A team of researchers has made important strides in understanding the intricate reaction processes of carbon dioxide (CO2) when mixed with supercritical water. These breakthroughs are vital for grasping how CO2 is naturally mineralized and sequestered, and for comprehending the deep carbon cycle within the Earth. This knowledge could introduce innovative approaches to future carbon capture technologies.
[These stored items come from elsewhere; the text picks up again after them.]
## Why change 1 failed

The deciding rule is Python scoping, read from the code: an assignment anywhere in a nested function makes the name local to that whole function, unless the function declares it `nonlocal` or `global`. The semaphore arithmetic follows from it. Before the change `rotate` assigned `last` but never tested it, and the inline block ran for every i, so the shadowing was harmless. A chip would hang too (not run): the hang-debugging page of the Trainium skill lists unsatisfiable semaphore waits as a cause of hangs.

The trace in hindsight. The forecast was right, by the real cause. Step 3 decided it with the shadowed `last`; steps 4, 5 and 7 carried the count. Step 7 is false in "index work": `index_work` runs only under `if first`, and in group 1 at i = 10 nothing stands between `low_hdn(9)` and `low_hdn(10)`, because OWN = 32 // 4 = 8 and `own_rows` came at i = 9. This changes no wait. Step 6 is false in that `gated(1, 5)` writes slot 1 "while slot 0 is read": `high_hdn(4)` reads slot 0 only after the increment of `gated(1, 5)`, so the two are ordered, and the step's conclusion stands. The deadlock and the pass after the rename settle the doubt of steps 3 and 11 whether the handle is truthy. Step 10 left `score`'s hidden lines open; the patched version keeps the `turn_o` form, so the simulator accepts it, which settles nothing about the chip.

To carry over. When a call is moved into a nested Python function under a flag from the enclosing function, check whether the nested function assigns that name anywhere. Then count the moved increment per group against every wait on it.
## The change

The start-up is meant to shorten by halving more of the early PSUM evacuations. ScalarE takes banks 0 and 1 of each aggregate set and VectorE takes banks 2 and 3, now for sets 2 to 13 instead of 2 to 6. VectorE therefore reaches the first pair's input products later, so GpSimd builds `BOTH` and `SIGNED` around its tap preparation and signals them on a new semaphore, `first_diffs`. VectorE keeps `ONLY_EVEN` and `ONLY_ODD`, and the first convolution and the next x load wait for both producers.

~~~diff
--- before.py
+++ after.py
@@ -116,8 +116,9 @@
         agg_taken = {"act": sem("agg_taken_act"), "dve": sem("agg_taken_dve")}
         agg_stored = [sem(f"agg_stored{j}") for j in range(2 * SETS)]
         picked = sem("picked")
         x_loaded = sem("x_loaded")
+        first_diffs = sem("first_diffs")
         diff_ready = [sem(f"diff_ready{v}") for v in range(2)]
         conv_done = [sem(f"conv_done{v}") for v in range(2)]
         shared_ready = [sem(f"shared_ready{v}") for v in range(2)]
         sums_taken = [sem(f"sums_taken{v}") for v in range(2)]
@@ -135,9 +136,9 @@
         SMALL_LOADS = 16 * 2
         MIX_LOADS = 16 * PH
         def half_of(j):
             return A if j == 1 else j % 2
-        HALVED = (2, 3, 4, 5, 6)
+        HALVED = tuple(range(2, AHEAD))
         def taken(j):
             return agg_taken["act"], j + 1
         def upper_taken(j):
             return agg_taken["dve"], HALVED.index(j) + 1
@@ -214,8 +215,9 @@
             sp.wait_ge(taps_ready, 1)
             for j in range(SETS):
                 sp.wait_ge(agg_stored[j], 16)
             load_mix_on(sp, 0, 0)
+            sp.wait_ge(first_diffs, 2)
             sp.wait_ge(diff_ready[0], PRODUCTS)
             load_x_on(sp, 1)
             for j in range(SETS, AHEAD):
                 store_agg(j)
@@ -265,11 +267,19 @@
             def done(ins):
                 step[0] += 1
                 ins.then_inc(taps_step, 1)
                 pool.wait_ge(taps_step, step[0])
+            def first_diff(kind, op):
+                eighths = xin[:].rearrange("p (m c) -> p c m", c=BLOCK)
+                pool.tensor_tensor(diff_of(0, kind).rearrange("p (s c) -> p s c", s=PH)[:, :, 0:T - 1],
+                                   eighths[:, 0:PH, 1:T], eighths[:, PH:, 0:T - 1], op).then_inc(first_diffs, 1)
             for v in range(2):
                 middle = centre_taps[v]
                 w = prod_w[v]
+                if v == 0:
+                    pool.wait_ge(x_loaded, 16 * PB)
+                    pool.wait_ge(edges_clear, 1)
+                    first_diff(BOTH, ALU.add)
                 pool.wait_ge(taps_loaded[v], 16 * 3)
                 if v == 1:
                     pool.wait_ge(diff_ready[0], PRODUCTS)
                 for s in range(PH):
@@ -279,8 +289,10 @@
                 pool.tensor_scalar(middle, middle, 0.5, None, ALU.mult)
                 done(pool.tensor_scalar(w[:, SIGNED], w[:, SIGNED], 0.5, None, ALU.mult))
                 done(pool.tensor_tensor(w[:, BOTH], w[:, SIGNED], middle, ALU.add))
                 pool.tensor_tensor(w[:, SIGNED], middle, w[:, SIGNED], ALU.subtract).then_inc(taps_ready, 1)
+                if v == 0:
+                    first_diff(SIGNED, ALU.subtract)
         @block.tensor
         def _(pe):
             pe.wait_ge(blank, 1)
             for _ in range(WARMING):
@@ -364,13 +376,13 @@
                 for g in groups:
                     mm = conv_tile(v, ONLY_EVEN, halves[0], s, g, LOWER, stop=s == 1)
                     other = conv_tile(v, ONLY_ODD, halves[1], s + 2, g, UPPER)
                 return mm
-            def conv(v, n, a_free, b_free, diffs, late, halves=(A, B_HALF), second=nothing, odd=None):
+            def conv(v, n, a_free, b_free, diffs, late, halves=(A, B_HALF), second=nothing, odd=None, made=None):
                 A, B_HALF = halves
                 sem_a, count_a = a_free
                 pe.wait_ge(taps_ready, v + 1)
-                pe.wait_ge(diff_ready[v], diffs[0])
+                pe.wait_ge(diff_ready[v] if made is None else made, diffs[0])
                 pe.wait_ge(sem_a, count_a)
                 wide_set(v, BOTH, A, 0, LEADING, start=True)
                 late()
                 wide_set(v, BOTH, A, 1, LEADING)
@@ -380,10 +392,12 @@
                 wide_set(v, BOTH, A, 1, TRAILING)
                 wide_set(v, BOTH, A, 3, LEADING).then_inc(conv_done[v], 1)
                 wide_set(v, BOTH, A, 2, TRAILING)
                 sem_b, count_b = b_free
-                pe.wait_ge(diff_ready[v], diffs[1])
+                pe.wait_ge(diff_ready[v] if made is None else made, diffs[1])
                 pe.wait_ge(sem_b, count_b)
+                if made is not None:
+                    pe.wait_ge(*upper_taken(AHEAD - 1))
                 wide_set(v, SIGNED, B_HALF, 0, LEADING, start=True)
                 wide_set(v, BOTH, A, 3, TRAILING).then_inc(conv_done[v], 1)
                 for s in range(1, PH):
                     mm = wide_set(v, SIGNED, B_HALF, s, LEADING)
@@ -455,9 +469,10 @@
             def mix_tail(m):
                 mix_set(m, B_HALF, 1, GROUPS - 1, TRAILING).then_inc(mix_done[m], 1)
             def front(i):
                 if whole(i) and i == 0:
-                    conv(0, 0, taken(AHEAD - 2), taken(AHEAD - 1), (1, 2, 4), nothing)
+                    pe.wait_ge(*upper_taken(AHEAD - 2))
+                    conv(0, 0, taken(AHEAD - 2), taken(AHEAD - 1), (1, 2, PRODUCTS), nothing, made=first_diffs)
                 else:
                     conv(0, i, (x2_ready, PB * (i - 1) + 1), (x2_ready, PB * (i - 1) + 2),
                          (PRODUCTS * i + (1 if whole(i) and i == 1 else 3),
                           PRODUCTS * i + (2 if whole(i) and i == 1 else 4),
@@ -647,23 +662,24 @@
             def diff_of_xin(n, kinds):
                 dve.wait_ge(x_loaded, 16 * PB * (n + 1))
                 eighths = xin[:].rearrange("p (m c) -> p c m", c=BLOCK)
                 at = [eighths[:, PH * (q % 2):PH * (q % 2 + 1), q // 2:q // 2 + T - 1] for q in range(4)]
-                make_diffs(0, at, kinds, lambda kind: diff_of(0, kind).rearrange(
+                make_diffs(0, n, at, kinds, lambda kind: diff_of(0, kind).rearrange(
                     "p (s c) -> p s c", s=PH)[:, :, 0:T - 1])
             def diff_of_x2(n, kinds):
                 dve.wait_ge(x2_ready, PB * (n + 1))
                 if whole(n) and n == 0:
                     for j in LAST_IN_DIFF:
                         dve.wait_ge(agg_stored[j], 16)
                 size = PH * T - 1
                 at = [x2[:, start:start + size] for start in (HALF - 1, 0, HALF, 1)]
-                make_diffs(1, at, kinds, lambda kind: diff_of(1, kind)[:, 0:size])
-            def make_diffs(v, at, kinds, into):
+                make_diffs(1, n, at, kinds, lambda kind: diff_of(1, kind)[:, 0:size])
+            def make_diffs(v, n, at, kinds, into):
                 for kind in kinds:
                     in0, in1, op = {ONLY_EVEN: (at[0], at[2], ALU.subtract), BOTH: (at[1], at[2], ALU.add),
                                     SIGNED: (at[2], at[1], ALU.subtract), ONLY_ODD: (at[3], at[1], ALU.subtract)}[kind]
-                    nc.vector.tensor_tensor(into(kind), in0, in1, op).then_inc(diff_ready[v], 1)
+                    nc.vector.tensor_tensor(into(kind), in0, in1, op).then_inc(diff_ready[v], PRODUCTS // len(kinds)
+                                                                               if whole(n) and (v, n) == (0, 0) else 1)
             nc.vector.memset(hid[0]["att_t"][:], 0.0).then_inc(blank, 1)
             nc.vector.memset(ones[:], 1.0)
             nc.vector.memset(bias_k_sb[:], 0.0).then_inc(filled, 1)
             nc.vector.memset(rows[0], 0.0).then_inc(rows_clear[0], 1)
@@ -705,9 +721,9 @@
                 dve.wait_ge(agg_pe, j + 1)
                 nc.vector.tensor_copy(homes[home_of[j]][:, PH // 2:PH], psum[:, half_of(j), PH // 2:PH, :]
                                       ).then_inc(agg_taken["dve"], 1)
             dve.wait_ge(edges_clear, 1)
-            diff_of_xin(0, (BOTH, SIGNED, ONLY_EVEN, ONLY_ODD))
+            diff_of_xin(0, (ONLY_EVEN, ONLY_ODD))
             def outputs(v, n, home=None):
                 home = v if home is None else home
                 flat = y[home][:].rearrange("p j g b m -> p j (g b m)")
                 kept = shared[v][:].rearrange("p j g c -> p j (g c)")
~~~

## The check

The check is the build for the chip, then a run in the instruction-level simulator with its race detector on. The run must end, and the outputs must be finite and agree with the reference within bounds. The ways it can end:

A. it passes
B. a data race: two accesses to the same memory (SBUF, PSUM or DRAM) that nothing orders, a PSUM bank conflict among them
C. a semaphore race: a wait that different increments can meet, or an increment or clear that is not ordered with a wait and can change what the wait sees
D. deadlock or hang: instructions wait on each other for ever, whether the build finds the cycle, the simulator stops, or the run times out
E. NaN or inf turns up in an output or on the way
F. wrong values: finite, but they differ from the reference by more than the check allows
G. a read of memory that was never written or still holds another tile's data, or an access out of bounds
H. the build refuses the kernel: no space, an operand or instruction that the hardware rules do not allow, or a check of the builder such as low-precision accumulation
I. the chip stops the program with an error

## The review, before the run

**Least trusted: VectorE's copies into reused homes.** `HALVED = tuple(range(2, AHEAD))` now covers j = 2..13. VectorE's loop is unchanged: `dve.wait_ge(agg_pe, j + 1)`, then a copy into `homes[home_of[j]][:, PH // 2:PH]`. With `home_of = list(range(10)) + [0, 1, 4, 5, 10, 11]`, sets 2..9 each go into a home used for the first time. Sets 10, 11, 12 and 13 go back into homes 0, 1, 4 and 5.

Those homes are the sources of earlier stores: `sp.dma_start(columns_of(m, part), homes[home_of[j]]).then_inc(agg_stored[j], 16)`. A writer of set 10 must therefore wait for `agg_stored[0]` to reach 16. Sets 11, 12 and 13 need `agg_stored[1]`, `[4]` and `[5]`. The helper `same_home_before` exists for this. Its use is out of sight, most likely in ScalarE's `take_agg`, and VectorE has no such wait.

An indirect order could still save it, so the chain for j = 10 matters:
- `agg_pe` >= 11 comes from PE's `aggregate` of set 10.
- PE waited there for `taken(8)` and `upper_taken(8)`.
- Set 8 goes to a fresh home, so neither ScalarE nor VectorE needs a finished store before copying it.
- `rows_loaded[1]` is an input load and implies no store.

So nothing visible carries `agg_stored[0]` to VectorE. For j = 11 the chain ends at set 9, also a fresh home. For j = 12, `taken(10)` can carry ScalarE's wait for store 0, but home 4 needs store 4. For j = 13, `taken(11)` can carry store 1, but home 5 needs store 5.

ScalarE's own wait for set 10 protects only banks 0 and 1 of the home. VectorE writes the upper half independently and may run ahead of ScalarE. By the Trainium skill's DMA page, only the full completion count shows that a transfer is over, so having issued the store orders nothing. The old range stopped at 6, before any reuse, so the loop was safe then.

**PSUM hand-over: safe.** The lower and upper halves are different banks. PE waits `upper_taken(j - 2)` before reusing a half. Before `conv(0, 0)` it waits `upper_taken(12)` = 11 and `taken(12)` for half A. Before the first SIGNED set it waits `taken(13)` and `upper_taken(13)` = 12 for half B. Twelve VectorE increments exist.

Under the leadership of Associate Professor Ding PAN from both the Department of Physics and the Department of Chemistry at the Hong Kong University of Science and Technology (HKUST), and in partnership with Prof. Yuan Yao from the Department of Mathematics, a research team has uncovered important insights into the complex reaction processes of carbon dioxide (CO2) in supercritical water. These discoveries are essential for better understanding the molecular processes involved in the mineralization and storage of CO2 in both natural and engineered systems, as well as the deep carbon cycle within the Earth’s subsurface. This enhanced understanding aims to lead to new pathways for carbon sequestration technologies in the future. The results of this research were published in the Proceedings of the National Academy of Sciences (PNAS)*.
The process of CO₂ dissolving in water and its following hydrolysis reactions are critical for efficient carbon capture and mineral storage, playing a major role in carbon sequestration efforts to combat global warming. Prof. Pan’s team created and utilized first-principles Markov models to unravel the reaction mechanisms of CO₂ in supercritical water, exploring both bulk and nanoconfined settings. They identified that pyrocarbonate (C₂O₅²⁻) serves as a stable and significant intermediate in these nanoconfined conditions, a detail that was previously unnoticed due to pyrocarbonate’s typical instability and fast decomposition in water. This surprising finding regarding pyrocarbonate is tied to the superionic characteristics of confined water solutions. Furthermore, the team learned that carbonation reactions are characterized by the collective transfer of protons through temporary chains of water molecules; this process displays a unified behavior in bulk solutions, but occurs in a stepwise fashion when confined to nanoscale spaces. This study highlights how powerful first-principles Markov models can be for illuminating complex reaction kinetics in aqueous systems.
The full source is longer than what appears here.